Oltre ai pastifici industriali, a guadagnarci dal complesso quadro sul grano sono gli speculatori. "I primi 10 hedge fund (fondi speculativi, ndr) del mondo hanno realizzato profitti per quasi 2 miliardi di dollari dal commercio di grano e semi di soia nel periodo precedente e successivo all'invasione dell'Ucraina", ha riassunto il media Lighthouse Report a proposito un'inchiesta giornalistica condotta in collaborazione con Unearthed, la costola investigativa di Greenpeace. Per realizzare questi profitti eccezionali, i fondi hanno sfruttato tecniche di "trend following". In sostanza, vengono utilizzati algoritmi per individuare prezzi in aumento o in calo, che determinano l'acquisto o la vendita automatica di derivati ​​finanziari in risposta a questi trend. I profitti pari ad 1,9 miliardi di dollari, secondo gli autori dell'inchiesta, risultano significativamente superiori rispetto allo stesso periodo dei cinque anni antecedenti.

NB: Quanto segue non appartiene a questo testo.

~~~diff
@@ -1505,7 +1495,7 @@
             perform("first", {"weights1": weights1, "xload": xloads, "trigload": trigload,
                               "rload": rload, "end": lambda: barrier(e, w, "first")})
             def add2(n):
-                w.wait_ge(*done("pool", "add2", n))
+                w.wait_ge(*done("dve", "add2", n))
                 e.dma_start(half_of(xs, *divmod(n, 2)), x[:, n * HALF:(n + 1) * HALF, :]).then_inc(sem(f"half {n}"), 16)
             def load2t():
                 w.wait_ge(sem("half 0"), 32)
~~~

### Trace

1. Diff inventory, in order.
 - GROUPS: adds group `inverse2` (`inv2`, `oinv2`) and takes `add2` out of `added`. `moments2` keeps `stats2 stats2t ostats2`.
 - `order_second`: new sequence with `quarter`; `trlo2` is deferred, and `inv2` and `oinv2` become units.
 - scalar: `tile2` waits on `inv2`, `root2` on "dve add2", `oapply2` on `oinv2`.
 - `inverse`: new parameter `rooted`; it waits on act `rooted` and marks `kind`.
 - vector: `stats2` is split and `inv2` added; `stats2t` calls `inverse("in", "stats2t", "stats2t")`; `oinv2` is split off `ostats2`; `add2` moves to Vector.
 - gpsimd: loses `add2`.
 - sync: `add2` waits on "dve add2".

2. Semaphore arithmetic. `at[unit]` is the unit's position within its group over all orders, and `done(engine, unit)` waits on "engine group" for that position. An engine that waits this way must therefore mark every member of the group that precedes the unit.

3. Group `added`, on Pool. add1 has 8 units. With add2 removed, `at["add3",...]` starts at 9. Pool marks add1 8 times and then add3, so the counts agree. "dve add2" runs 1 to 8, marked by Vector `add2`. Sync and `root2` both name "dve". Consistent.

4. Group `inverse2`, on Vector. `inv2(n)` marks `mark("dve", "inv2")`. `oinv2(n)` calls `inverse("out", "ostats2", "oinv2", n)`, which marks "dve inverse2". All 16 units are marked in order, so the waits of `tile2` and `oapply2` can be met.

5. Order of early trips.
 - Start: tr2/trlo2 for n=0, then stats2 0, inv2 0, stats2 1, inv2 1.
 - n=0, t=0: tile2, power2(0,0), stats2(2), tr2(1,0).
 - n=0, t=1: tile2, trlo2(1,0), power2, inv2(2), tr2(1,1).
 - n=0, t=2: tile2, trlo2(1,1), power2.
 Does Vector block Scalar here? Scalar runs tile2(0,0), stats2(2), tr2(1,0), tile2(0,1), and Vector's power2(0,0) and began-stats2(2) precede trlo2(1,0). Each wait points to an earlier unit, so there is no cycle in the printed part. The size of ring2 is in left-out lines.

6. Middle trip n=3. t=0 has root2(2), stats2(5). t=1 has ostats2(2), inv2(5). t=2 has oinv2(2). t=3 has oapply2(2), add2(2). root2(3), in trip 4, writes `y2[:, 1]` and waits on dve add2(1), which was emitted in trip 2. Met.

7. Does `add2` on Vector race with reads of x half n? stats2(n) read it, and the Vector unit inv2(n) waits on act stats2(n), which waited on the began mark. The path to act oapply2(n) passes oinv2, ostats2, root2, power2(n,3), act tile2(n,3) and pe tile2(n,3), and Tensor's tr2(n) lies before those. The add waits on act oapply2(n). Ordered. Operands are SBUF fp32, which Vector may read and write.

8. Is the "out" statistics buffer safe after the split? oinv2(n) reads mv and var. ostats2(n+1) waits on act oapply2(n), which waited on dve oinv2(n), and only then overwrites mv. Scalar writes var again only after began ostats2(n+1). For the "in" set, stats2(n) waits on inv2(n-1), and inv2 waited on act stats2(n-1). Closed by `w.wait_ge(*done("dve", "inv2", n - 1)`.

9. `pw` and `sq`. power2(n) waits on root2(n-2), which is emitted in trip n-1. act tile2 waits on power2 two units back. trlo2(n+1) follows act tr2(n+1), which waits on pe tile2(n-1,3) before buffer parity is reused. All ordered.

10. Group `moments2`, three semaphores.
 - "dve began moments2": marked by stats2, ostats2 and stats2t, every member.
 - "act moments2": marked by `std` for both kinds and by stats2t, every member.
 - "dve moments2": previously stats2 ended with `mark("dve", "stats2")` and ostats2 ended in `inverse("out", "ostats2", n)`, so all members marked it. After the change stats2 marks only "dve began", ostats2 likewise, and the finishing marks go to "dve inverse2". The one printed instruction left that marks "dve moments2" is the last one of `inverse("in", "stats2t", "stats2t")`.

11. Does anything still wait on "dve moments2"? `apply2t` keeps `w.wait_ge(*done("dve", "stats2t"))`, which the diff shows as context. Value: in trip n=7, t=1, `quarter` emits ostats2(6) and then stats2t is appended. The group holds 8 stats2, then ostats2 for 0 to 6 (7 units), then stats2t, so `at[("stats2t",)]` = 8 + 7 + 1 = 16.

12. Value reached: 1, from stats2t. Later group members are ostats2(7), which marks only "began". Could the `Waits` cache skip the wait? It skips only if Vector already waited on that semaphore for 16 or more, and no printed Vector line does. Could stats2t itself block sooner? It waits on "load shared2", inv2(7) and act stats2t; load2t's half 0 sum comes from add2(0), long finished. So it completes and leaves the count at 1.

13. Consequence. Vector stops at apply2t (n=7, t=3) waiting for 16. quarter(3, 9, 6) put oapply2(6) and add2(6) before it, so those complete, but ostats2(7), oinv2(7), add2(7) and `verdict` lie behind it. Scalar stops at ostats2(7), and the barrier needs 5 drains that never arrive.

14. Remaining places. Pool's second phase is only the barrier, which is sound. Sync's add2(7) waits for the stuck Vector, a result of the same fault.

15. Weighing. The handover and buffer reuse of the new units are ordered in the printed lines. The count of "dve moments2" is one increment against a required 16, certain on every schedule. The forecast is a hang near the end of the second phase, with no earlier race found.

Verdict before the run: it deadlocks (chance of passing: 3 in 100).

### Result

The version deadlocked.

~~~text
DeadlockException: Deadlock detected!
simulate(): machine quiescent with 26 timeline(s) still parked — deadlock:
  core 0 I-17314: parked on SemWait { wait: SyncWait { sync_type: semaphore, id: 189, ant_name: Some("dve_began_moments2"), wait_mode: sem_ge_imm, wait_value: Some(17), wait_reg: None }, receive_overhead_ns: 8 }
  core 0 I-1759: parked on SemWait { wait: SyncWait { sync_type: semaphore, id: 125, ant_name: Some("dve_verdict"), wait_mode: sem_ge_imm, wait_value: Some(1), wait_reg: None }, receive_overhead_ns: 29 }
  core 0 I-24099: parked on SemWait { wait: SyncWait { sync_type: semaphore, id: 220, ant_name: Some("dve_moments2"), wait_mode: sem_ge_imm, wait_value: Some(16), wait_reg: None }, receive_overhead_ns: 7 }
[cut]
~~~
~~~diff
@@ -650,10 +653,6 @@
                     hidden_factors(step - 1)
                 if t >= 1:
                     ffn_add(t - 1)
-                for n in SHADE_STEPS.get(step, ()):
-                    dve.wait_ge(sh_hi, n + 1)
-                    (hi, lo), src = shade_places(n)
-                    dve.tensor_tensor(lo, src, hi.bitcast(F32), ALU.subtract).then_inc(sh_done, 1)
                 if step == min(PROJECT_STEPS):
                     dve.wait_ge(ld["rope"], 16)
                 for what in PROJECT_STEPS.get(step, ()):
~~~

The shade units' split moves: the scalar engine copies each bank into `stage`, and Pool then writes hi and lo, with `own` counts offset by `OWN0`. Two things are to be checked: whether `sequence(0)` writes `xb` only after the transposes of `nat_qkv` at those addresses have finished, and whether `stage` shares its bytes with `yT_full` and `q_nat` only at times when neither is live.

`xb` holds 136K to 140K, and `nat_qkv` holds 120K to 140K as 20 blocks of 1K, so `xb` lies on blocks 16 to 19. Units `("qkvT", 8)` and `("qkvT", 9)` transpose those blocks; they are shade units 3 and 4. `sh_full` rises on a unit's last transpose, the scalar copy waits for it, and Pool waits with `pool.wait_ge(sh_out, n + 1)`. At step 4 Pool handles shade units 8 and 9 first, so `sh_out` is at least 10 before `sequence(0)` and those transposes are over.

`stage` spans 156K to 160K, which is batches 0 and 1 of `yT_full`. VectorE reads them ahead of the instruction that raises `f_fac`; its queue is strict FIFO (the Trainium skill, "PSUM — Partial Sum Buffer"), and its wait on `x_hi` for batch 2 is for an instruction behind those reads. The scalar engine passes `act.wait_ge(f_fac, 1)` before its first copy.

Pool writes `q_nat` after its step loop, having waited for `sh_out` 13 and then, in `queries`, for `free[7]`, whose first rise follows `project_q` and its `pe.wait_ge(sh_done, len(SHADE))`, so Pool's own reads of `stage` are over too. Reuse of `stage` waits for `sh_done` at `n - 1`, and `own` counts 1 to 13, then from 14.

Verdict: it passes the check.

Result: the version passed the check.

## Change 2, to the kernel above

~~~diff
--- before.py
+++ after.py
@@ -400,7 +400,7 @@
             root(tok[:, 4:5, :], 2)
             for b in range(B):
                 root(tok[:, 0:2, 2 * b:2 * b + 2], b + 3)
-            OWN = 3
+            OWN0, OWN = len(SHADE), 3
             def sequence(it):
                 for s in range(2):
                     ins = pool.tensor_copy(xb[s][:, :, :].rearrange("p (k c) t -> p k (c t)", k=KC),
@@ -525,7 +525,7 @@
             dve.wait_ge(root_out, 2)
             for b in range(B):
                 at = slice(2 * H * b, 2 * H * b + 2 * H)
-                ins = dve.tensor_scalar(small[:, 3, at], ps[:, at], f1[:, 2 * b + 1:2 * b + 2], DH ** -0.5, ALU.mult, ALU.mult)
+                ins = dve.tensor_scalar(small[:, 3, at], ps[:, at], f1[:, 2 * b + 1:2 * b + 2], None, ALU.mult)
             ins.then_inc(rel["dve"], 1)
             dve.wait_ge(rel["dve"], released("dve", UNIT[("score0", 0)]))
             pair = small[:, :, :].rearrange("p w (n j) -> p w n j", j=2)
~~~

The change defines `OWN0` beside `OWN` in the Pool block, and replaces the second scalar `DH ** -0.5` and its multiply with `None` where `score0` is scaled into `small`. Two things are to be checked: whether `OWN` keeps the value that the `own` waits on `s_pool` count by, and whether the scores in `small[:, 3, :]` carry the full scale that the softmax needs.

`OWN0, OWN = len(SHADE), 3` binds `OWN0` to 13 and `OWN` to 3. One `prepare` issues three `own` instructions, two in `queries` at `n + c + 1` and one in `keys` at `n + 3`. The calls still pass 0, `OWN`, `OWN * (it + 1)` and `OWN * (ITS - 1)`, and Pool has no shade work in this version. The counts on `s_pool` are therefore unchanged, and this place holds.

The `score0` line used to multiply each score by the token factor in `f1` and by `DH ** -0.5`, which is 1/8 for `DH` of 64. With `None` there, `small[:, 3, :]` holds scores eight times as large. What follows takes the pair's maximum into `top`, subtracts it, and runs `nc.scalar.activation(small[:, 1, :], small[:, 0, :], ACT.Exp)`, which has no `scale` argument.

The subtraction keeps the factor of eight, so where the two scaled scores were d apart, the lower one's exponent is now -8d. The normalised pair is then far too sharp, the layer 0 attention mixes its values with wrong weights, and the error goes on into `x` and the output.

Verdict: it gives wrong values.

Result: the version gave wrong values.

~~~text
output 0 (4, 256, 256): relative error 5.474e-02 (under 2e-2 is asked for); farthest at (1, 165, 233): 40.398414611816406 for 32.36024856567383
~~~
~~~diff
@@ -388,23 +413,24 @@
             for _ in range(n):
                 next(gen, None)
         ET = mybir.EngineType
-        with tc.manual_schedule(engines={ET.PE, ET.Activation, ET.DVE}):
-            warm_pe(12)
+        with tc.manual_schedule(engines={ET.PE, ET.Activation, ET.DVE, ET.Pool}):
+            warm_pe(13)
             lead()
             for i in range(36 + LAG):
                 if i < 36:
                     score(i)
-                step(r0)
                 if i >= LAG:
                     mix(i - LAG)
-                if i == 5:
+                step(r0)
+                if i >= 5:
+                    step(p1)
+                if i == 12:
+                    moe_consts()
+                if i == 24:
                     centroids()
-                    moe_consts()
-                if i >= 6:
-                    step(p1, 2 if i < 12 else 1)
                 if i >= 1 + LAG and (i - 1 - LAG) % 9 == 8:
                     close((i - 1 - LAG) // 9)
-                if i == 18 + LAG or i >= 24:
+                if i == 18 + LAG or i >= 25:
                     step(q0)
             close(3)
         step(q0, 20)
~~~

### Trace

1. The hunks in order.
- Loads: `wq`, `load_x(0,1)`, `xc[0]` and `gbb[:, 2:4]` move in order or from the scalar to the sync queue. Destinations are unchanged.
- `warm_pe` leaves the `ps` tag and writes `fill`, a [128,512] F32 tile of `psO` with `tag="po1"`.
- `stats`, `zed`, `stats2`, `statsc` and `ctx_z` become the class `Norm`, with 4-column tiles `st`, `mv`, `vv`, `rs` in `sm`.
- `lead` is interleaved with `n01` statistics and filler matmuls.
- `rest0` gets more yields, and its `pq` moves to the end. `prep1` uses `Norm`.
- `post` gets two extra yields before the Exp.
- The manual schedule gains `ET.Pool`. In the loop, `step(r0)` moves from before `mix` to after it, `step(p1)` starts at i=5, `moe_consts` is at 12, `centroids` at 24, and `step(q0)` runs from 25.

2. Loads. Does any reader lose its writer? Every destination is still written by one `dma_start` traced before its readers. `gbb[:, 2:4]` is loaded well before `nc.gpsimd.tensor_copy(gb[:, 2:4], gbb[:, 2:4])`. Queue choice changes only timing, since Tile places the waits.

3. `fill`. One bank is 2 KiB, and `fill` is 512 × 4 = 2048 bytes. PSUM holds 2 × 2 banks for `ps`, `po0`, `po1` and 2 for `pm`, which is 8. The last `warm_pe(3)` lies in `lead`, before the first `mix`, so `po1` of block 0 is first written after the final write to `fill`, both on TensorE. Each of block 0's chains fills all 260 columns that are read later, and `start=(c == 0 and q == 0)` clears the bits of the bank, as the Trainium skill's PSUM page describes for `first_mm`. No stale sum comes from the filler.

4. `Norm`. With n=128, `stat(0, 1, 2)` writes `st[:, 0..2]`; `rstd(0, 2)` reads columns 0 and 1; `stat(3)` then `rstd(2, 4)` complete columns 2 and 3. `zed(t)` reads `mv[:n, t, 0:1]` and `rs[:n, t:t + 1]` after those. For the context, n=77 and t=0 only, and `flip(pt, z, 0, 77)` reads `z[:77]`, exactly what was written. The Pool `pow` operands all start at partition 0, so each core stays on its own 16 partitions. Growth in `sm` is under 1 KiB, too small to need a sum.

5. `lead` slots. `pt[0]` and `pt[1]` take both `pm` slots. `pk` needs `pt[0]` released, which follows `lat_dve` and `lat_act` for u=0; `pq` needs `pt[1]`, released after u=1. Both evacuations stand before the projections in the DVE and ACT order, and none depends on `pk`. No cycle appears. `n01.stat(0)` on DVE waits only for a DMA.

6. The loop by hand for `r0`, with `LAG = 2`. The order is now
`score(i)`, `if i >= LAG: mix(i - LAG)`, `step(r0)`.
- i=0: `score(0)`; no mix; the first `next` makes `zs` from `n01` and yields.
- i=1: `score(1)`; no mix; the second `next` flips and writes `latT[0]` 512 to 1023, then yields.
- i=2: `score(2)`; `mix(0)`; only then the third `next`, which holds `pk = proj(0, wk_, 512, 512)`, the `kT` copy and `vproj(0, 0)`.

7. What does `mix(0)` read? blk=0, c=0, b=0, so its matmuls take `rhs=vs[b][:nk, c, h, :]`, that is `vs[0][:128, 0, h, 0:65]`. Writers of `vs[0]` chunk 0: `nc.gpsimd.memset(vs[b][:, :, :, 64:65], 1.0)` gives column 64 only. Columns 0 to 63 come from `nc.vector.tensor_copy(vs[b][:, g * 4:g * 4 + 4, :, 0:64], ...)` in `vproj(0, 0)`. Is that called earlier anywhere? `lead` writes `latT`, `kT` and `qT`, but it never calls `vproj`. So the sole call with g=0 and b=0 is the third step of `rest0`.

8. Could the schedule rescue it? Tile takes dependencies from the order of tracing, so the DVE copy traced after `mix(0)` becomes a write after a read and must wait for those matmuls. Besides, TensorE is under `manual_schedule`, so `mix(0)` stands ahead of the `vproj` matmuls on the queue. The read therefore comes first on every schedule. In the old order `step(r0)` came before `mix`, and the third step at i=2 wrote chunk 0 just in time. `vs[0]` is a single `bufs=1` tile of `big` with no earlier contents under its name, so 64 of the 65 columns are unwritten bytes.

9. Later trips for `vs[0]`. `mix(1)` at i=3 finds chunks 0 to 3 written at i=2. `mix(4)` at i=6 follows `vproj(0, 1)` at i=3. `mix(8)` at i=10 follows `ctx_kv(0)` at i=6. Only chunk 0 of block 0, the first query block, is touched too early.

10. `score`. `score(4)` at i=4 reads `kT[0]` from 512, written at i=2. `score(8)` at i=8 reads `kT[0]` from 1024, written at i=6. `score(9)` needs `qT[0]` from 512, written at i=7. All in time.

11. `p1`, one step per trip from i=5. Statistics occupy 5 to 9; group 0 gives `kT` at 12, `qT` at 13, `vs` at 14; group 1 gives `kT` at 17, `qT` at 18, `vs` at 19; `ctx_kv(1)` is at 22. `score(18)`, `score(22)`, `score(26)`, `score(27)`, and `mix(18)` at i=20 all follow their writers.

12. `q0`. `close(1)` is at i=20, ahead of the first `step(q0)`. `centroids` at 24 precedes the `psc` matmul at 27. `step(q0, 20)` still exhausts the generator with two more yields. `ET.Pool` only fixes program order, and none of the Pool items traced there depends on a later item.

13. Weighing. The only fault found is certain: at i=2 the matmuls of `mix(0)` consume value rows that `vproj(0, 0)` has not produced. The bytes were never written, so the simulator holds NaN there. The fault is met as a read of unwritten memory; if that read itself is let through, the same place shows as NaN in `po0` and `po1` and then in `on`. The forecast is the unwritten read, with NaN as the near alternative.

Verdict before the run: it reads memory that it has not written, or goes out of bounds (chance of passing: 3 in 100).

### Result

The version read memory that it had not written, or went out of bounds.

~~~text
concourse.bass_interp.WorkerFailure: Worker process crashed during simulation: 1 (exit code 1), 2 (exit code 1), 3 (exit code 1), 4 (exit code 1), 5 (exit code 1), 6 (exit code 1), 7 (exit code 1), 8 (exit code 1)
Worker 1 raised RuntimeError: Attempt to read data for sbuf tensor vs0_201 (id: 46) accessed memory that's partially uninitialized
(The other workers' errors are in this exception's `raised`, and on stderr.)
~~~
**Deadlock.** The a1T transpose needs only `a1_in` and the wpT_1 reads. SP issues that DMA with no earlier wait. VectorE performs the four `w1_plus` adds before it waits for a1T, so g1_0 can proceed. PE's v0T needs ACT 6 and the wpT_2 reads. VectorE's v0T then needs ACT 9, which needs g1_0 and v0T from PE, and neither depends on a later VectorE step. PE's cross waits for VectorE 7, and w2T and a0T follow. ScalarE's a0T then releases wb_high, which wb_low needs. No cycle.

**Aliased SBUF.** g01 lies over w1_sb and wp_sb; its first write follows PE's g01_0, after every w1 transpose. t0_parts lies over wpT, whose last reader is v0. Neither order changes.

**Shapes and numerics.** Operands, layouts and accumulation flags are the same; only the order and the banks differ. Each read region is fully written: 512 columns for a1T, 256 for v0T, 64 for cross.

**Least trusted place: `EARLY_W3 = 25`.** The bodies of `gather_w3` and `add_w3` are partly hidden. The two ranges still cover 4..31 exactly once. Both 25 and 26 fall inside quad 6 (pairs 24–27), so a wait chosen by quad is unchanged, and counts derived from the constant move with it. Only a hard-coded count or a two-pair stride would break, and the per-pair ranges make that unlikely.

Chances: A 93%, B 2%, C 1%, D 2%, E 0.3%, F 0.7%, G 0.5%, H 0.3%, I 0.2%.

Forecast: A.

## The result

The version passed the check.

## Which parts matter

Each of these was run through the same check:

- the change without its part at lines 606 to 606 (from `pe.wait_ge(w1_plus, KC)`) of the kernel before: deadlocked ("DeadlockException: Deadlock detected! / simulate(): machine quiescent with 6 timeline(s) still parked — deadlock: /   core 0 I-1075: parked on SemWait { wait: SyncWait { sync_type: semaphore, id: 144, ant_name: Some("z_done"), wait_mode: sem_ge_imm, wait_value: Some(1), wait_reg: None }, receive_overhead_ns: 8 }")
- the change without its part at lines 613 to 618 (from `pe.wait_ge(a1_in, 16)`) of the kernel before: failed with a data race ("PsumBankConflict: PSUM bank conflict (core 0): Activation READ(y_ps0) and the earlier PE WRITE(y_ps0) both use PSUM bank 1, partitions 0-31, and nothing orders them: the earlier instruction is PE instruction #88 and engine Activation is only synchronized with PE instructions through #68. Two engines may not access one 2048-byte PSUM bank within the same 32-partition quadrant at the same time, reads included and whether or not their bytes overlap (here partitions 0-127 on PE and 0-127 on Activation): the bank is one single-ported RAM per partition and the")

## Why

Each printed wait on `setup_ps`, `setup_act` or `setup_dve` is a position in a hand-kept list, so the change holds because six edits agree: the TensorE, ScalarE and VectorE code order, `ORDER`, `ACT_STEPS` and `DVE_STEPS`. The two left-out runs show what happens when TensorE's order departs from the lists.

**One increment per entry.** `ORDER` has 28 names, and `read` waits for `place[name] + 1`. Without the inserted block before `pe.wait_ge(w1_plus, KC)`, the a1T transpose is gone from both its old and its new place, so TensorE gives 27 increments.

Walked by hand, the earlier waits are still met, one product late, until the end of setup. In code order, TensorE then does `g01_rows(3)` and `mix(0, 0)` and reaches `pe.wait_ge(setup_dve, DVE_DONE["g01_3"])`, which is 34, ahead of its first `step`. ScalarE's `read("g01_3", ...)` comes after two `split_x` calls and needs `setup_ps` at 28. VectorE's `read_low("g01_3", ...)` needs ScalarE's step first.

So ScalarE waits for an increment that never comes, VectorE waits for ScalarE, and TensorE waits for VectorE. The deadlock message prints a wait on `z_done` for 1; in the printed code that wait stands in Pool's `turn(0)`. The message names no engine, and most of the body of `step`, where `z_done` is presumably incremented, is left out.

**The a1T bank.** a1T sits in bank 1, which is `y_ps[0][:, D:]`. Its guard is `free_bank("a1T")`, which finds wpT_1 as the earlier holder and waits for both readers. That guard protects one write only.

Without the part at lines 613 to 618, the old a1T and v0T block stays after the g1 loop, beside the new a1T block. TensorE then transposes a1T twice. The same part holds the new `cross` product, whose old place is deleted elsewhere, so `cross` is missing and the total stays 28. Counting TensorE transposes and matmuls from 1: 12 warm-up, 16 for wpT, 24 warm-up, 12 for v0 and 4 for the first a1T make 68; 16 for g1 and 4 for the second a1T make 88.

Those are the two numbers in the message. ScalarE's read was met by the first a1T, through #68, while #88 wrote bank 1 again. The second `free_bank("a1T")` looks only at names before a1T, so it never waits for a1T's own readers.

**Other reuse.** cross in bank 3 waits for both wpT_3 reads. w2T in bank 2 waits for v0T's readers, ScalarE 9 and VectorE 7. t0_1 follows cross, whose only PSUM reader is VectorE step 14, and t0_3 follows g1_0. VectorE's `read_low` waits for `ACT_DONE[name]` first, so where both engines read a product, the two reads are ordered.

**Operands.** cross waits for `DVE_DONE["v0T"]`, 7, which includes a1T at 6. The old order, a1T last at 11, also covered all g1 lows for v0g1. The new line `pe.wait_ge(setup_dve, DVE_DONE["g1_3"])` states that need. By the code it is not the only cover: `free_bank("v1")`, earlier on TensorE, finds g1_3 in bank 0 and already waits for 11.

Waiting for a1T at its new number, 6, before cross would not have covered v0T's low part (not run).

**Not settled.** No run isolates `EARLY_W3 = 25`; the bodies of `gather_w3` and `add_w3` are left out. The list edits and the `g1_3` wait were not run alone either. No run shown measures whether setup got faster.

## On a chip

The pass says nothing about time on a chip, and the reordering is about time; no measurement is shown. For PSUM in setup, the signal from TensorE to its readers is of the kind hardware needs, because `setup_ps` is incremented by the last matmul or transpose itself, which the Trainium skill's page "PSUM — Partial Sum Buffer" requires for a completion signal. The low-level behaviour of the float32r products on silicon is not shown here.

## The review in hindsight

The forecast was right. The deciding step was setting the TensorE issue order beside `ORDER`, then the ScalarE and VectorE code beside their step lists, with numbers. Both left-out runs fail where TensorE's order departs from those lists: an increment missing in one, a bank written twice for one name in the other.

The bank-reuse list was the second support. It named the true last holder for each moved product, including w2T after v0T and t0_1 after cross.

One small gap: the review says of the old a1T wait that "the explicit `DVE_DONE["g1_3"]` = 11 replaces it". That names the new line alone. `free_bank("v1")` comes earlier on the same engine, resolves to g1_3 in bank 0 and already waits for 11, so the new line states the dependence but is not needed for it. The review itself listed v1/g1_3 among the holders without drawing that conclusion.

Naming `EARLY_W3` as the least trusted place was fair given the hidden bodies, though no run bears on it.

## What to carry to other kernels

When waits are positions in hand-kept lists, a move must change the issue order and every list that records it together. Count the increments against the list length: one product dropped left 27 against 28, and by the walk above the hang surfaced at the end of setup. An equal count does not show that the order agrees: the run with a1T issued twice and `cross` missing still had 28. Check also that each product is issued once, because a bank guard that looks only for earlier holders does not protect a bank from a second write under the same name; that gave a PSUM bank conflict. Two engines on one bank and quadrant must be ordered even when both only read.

Questa la lista dei primi 10 fondi speculativi: Managed Futures Offshore, gestito da AQR Capital Management; il fondo Managed Futures, gestito da AlphaSimplex Group; Diversified, gestito da Aspect Capital; BlueTrend gestito da Systematica Investments; Tactical Trend A, gestito da Graham Capital Management; Systematic Trend, gestito da ISAM; Lynx Bermuda D, gestita da Lynx Asset Management; Man AHL Alpha, gestito da Man Investments; DTP Enhanced Risk, gestito da Transtrend BV; Winton Trend, gestito da Winton Capital.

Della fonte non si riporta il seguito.